The APG is among the world leaders in Pulse Amplitude Modulated (PAM) Fluorescence techniques, as evidenced by the other pages associated with this site. Furthermore, the work currently being done with H. banksii is an exclusive world-first to UTS. While there have been ecotoxicological applications of PAM Fluorometry previously, this is the first time a standardised bioassay has been investigated for development.
This research is being supported by and in collaboration with the Marine and Freshwater Research Institute of Victoria (MaFRI). This government research group have been involved in the development and extended use of H. banksii bioassays for a number of years. The bioassays used by MaFRI are based on morphological events in early life-stages; thus, the tests take a period of days before a result is obtained. From this, it has been concluded that there is a need for a rapid, sensitive method that can be performed over a shorter time span and give reliable results as to the impact of potentially harmful chemicals. Together, the APG of UTS and MaFRI, with their respective expertise, plan to develop a fluorescence-based bioassay with H. banksii that will fulfil this need.
The bioassay will be based around the Walz (Germany) fluorometer dubbed ToxY-PAM. Preliminary results suggest that H. banksii eggs or fertilized gametes will be exposed to a given toxicant for a set period, after which the photosynthetic capacity of the eggs/gametes will be assessed against a control by the ToxY-PAM fluorometer. Thus giving an indication of egg/gamete health and the potential toxicity of the tested xenobiotic. While it is this fast, sensitive test that forms the main part of the study, we are hoping to expand upon this to include other facets of H. banksii related fluorometry.

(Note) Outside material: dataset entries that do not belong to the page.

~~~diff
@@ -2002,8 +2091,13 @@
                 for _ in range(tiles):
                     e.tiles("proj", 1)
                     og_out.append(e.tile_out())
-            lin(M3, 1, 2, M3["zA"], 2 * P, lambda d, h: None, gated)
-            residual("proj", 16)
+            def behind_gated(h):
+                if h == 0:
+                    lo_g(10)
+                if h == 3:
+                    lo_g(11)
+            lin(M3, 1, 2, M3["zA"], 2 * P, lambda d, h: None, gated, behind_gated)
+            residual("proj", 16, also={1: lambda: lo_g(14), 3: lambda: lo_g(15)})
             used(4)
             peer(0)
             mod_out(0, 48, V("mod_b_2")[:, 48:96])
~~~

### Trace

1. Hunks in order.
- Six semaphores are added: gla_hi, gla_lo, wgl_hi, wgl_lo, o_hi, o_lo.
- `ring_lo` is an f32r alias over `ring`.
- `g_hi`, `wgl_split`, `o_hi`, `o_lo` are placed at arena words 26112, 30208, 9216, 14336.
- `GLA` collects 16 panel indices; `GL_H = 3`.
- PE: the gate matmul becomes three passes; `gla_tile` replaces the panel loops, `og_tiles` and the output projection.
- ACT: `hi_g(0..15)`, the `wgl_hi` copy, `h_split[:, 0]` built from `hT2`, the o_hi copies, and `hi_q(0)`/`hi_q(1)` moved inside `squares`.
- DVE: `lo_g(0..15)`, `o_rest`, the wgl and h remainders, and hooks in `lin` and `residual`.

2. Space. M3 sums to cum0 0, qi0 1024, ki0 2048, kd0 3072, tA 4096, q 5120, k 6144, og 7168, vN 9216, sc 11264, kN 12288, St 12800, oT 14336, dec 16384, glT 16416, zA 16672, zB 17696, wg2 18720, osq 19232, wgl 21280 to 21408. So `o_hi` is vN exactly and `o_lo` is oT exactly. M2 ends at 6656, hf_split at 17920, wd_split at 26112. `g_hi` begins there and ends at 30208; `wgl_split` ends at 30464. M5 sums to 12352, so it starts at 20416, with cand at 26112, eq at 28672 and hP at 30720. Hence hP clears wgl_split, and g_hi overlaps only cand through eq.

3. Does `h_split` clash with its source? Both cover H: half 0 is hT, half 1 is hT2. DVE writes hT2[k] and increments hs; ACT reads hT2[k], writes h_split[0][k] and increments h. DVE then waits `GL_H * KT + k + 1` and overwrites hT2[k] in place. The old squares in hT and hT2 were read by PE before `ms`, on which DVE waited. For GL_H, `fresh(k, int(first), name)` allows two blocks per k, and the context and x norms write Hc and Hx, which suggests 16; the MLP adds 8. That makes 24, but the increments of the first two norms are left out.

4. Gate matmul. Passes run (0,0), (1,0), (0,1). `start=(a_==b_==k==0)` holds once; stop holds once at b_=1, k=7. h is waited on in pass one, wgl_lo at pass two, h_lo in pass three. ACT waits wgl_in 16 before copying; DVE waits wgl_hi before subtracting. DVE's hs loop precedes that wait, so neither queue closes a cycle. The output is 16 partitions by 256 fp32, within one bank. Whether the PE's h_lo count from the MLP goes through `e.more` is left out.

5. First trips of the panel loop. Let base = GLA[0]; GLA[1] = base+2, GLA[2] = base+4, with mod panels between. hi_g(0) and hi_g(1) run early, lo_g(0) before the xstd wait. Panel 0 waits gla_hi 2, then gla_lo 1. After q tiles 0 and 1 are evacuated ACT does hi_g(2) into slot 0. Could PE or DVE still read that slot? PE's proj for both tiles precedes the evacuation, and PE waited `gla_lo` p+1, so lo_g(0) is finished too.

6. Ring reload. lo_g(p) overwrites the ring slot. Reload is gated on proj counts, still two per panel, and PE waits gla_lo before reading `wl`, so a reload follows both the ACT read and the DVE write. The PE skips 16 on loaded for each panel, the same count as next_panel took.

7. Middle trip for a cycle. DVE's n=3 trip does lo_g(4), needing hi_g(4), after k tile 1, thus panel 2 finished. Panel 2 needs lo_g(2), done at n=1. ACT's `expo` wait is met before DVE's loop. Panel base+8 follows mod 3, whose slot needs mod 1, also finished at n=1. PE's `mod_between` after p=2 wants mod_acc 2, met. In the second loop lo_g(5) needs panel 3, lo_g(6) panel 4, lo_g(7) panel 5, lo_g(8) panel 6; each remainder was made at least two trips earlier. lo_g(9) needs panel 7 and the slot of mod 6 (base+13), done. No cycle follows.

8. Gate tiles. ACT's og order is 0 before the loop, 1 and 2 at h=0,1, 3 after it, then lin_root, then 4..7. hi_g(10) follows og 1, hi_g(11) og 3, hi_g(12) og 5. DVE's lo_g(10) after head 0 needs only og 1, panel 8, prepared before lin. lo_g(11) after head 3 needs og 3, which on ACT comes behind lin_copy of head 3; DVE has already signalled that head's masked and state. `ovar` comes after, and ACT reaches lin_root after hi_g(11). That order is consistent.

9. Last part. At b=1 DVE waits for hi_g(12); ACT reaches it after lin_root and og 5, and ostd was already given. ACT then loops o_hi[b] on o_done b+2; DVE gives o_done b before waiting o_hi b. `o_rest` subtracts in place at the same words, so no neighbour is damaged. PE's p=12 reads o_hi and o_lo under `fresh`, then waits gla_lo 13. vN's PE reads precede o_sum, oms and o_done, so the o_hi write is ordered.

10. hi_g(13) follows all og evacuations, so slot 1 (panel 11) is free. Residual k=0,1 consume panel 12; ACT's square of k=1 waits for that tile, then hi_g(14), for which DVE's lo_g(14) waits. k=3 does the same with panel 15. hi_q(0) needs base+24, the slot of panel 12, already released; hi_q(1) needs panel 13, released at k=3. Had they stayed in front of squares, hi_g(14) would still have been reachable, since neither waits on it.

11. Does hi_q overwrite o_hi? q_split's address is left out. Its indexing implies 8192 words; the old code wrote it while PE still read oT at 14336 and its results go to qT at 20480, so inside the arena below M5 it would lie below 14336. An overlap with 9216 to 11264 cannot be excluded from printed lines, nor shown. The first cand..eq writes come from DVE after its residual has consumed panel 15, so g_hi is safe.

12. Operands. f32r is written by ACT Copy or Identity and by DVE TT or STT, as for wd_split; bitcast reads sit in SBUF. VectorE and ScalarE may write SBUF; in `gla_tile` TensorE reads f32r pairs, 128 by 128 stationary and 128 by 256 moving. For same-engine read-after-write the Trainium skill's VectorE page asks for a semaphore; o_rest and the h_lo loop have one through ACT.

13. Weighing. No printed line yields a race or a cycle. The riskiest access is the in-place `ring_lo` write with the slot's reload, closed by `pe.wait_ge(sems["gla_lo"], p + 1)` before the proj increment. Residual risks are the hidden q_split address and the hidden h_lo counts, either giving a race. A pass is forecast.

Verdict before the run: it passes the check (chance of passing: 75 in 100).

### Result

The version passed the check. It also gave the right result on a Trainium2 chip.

Another of Walz’s fluorometers will be used in this study, the Microscopy-PAM. This instrument is capable of fast kinetics fluorometry, whereby the initial rise seen following a saturating pulse is broken down further in what is known as the JIP-test. It is hoped that the JIP-test and further developments made by the ABG will allow for identification of a signature curve that is specific to a broad class of contaminant. This development would give a great deal more information than the standard laboratory toxicity tests currently being performed and would provide a powerful tool in the identification of unknown toxicants, or identification of the toxic component of an unknown mixture.
In addition to defining protocols for the use of ToxY-PAM and Microscopy-PAM with H. banksii, this study will investigate the toxicokinetics of a range of environmental pollutants with H. banksii. That is, investigating the pathways and sites of action for chemicals that affect the viability of H. banksii gametes. Though this part of the study is considered to be secondary and has yet to be fully considered.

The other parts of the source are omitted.